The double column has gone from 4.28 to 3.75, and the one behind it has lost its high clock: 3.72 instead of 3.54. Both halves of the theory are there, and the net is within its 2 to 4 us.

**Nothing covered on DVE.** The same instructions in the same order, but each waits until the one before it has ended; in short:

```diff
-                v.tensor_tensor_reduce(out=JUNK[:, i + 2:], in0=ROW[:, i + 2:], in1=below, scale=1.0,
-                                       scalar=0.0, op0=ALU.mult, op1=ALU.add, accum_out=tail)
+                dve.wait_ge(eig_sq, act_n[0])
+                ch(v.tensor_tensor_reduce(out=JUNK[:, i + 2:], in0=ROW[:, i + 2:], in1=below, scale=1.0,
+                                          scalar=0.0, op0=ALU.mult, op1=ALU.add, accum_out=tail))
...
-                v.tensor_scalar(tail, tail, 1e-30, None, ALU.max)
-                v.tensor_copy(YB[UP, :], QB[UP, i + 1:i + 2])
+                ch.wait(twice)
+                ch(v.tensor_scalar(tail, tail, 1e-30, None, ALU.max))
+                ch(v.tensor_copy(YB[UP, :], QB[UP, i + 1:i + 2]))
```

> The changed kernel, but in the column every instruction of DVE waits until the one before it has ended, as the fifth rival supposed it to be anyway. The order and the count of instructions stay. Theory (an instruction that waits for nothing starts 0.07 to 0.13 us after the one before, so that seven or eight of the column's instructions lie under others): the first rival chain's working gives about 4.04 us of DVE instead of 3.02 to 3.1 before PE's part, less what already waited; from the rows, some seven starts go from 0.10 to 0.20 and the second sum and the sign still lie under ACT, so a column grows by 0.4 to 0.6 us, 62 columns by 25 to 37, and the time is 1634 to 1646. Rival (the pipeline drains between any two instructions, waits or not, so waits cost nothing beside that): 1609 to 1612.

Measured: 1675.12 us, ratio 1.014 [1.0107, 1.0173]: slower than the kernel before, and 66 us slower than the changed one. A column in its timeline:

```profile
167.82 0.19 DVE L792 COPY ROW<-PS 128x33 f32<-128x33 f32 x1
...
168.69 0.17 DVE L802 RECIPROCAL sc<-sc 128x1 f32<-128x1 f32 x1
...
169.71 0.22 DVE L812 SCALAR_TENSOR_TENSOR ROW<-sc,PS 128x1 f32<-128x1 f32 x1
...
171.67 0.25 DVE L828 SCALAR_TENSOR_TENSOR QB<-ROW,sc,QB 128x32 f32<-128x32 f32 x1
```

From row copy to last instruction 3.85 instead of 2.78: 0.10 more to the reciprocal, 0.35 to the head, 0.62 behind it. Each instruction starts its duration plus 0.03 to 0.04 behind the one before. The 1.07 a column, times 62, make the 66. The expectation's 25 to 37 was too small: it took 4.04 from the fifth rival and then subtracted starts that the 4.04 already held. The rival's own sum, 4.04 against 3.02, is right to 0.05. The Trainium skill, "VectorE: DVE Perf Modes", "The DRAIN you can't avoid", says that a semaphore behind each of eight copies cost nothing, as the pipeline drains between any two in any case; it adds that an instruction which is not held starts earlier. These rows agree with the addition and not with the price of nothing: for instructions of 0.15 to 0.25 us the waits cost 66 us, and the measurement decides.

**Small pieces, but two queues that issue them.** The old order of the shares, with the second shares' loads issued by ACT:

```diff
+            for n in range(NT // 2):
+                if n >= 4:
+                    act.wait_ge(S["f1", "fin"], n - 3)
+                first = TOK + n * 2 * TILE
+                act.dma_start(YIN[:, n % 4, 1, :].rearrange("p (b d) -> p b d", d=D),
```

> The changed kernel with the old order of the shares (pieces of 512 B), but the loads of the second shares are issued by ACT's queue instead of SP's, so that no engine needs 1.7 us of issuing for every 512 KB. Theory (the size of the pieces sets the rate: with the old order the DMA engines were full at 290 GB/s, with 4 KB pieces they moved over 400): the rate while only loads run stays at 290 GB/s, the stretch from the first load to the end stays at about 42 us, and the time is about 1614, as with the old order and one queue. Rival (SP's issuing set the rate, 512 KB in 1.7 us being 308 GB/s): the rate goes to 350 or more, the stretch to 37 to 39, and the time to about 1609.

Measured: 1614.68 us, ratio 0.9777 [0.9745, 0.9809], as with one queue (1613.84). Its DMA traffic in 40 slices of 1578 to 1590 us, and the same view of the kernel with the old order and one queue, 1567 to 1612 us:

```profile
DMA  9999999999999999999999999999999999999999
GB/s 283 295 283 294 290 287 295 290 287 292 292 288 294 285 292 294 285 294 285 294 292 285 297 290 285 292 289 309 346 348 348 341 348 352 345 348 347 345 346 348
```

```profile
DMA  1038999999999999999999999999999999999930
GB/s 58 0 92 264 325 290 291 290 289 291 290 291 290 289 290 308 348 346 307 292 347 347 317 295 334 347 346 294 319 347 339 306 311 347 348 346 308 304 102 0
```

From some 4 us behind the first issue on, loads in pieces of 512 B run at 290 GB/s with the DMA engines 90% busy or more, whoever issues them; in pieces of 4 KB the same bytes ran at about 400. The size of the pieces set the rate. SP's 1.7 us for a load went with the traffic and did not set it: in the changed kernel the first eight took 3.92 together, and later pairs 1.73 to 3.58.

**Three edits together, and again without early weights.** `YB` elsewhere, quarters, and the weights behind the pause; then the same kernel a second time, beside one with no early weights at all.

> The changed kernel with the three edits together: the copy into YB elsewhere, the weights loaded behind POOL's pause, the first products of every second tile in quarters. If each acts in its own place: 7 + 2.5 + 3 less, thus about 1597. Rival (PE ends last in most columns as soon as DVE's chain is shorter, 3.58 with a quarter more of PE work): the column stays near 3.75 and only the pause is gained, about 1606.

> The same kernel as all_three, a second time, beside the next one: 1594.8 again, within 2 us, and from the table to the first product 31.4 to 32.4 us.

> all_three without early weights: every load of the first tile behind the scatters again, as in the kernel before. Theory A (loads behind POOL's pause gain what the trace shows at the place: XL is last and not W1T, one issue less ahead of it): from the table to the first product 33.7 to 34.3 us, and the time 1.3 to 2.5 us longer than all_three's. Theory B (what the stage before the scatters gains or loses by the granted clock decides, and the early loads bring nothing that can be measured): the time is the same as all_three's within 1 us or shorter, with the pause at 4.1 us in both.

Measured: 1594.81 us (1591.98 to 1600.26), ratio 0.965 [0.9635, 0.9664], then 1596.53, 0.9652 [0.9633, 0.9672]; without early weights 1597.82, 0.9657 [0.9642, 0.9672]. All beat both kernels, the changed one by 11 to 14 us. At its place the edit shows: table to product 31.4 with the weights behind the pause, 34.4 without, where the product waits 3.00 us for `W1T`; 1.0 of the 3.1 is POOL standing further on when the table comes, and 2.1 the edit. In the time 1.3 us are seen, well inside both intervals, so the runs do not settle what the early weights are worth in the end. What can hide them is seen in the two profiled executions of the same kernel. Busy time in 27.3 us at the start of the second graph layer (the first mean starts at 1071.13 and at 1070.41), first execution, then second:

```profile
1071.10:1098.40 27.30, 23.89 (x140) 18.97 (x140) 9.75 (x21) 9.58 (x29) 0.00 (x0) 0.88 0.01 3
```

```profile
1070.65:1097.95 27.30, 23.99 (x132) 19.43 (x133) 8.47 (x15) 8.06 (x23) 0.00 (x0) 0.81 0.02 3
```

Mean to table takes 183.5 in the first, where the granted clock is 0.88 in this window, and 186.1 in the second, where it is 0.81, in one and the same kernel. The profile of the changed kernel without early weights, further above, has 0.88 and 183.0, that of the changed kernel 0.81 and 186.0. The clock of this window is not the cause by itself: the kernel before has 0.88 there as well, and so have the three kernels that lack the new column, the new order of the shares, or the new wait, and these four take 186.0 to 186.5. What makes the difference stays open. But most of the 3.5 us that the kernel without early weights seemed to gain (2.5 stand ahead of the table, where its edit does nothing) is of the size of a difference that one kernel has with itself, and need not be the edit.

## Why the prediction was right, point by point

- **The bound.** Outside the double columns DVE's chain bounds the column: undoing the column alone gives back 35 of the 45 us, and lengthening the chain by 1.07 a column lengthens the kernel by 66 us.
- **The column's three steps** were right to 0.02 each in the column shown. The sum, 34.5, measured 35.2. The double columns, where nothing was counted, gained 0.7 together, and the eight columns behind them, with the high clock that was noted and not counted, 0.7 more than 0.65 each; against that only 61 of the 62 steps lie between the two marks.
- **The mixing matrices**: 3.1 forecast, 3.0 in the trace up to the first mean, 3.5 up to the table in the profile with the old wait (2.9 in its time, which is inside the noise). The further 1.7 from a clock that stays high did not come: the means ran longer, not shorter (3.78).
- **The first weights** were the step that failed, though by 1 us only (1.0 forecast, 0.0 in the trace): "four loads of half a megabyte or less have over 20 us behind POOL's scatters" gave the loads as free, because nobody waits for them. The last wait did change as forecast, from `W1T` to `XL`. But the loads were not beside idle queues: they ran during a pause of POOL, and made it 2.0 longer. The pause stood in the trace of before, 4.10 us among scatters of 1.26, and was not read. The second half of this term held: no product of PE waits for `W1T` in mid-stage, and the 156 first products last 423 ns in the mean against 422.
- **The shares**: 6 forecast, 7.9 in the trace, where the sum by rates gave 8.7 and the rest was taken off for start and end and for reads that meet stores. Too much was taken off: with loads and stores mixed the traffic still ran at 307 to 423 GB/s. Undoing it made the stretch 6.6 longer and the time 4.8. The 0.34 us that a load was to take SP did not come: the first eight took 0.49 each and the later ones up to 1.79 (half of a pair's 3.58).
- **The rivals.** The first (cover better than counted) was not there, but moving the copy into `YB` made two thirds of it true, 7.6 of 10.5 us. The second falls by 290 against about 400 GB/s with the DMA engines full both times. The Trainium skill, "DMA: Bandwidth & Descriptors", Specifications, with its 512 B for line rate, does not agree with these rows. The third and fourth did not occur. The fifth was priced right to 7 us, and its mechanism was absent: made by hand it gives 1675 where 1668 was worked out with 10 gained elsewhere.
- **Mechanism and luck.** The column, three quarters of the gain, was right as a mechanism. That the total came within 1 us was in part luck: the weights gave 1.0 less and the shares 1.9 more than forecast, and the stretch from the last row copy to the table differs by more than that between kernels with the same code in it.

━━━━━━

* [DIRECTIONS FOR THIS TASK]
All of the lines above that carry the string "later" need to be found and copied.

* [ANSWER TO THIS TASK]
From some 4 us behind the first issue on, loads in pieces of 512 B run at 290 GB/s with the DMA engines 90% busy or more, whoever issues them; in pieces of 4 KB the same bytes ran at about 400. The size of the pieces set the rate. SP's 1.7 us for a load went with the traffic and did not set it: in the changed kernel the first eight took 3.92 together, and later pairs 1.73 to 3.58.
- **The shares**: 6 forecast, 7.9 in the trace, where the sum by rates gave 8.7 and the rest was taken off for start and end and for reads that meet stores. Too much was taken off: with loads and stores mixed the traffic still ran at 307 to 423 GB/s. Undoing it made the stretch 6.6 longer and the time 4.8. The 0.34 us that a load was to take SP did not come: the first eight took 0.49 each and the later ones up to 1.79 (half of a pair's 3.58).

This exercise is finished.